Data items:
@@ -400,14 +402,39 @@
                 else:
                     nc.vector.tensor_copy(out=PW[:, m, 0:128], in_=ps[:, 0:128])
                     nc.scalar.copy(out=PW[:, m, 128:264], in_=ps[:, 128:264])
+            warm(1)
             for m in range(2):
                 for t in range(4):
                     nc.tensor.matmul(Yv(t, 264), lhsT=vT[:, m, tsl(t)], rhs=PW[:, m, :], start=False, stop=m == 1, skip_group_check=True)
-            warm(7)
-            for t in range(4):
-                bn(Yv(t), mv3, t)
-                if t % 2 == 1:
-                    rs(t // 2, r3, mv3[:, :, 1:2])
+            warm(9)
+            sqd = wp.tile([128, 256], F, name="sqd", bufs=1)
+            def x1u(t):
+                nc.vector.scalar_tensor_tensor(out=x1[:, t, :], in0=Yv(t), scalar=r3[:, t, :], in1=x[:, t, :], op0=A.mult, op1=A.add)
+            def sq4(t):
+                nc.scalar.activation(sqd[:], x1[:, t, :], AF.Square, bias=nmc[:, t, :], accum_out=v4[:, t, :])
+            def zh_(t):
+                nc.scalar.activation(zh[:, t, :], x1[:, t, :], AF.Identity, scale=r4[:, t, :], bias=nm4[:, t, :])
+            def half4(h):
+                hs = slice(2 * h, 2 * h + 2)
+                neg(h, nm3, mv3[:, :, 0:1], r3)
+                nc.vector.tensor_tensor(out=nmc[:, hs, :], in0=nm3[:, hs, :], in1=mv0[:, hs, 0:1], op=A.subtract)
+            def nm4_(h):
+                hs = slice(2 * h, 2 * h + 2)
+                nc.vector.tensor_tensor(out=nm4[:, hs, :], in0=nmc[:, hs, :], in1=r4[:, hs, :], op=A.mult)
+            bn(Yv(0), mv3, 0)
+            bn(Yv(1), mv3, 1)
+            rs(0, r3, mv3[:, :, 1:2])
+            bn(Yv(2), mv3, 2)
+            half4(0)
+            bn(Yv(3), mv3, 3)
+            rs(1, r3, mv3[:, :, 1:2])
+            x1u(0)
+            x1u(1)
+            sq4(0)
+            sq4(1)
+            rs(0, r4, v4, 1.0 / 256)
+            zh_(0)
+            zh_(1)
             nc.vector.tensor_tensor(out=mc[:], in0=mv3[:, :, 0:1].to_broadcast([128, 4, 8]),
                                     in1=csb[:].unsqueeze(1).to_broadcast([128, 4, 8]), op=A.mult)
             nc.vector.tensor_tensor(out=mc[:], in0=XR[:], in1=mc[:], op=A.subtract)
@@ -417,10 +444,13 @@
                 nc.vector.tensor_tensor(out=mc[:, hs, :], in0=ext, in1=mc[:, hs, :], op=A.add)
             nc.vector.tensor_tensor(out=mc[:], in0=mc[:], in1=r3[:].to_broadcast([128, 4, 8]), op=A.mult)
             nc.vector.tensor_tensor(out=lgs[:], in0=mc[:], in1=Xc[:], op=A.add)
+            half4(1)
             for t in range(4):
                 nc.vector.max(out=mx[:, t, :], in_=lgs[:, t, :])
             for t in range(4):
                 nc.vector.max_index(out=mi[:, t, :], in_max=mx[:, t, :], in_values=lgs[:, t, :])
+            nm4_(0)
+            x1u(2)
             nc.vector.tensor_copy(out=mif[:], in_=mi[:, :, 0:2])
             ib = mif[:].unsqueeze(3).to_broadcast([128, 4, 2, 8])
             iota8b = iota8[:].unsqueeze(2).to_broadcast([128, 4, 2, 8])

* [Your assignment]
The full set of entries, copied exactly, is the expected answer.

* [Result below]
@@ -400,14 +402,39 @@
                 else:
                     nc.vector.tensor_copy(out=PW[:, m, 0:128], in_=ps[:, 0:128])
                     nc.scalar.copy(out=PW[:, m, 128:264], in_=ps[:, 128:264])
+            warm(1)
             for m in range(2):
                 for t in range(4):
                     nc.tensor.matmul(Yv(t, 264), lhsT=vT[:, m, tsl(t)], rhs=PW[:, m, :], start=False, stop=m == 1, skip_group_check=True)
-            warm(7)
-            for t in range(4):
-                bn(Yv(t), mv3, t)
-                if t % 2 == 1:
-                    rs(t // 2, r3, mv3[:, :, 1:2])
+            warm(9)
+            sqd = wp.tile([128, 256], F, name="sqd", bufs=1)
+            def x1u(t):
+                nc.vector.scalar_tensor_tensor(out=x1[:, t, :], in0=Yv(t), scalar=r3[:, t, :], in1=x[:, t, :], op0=A.mult, op1=A.add)
+            def sq4(t):
+                nc.scalar.activation(sqd[:], x1[:, t, :], AF.Square, bias=nmc[:, t, :], accum_out=v4[:, t, :])
+            def zh_(t):
+                nc.scalar.activation(zh[:, t, :], x1[:, t, :], AF.Identity, scale=r4[:, t, :], bias=nm4[:, t, :])
+            def half4(h):
+                hs = slice(2 * h, 2 * h + 2)
+                neg(h, nm3, mv3[:, :, 0:1], r3)
+                nc.vector.tensor_tensor(out=nmc[:, hs, :], in0=nm3[:, hs, :], in1=mv0[:, hs, 0:1], op=A.subtract)
+            def nm4_(h):
+                hs = slice(2 * h, 2 * h + 2)
+                nc.vector.tensor_tensor(out=nm4[:, hs, :], in0=nmc[:, hs, :], in1=r4[:, hs, :], op=A.mult)
+            bn(Yv(0), mv3, 0)
+            bn(Yv(1), mv3, 1)
+            rs(0, r3, mv3[:, :, 1:2])
+            bn(Yv(2), mv3, 2)
+            half4(0)
+            bn(Yv(3), mv3, 3)
+            rs(1, r3, mv3[:, :, 1:2])
+            x1u(0)
+            x1u(1)
+            sq4(0)
+            sq4(1)
+            rs(0, r4, v4, 1.0 / 256)
+            zh_(0)
+            zh_(1)
             nc.vector.tensor_tensor(out=mc[:], in0=mv3[:, :, 0:1].to_broadcast([128, 4, 8]),
                                     in1=csb[:].unsqueeze(1).to_broadcast([128, 4, 8]), op=A.mult)
             nc.vector.tensor_tensor(out=mc[:], in0=XR[:], in1=mc[:], op=A.subtract)
@@ -417,10 +444,13 @@
                 nc.vector.tensor_tensor(out=mc[:, hs, :], in0=ext, in1=mc[:, hs, :], op=A.add)
             nc.vector.tensor_tensor(out=mc[:], in0=mc[:], in1=r3[:].to_broadcast([128, 4, 8]), op=A.mult)
             nc.vector.tensor_tensor(out=lgs[:], in0=mc[:], in1=Xc[:], op=A.add)
+            half4(1)
             for t in range(4):
                 nc.vector.max(out=mx[:, t, :], in_=lgs[:, t, :])
             for t in range(4):
                 nc.vector.max_index(out=mi[:, t, :], in_max=mx[:, t, :], in_values=lgs[:, t, :])
+            nm4_(0)
+            x1u(2)
             nc.vector.tensor_copy(out=mif[:], in_=mi[:, :, 0:2])
             ib = mif[:].unsqueeze(3).to_broadcast([128, 4, 2, 8])
             iota8b = iota8[:].unsqueeze(2).to_broadcast([128, 4, 2, 8])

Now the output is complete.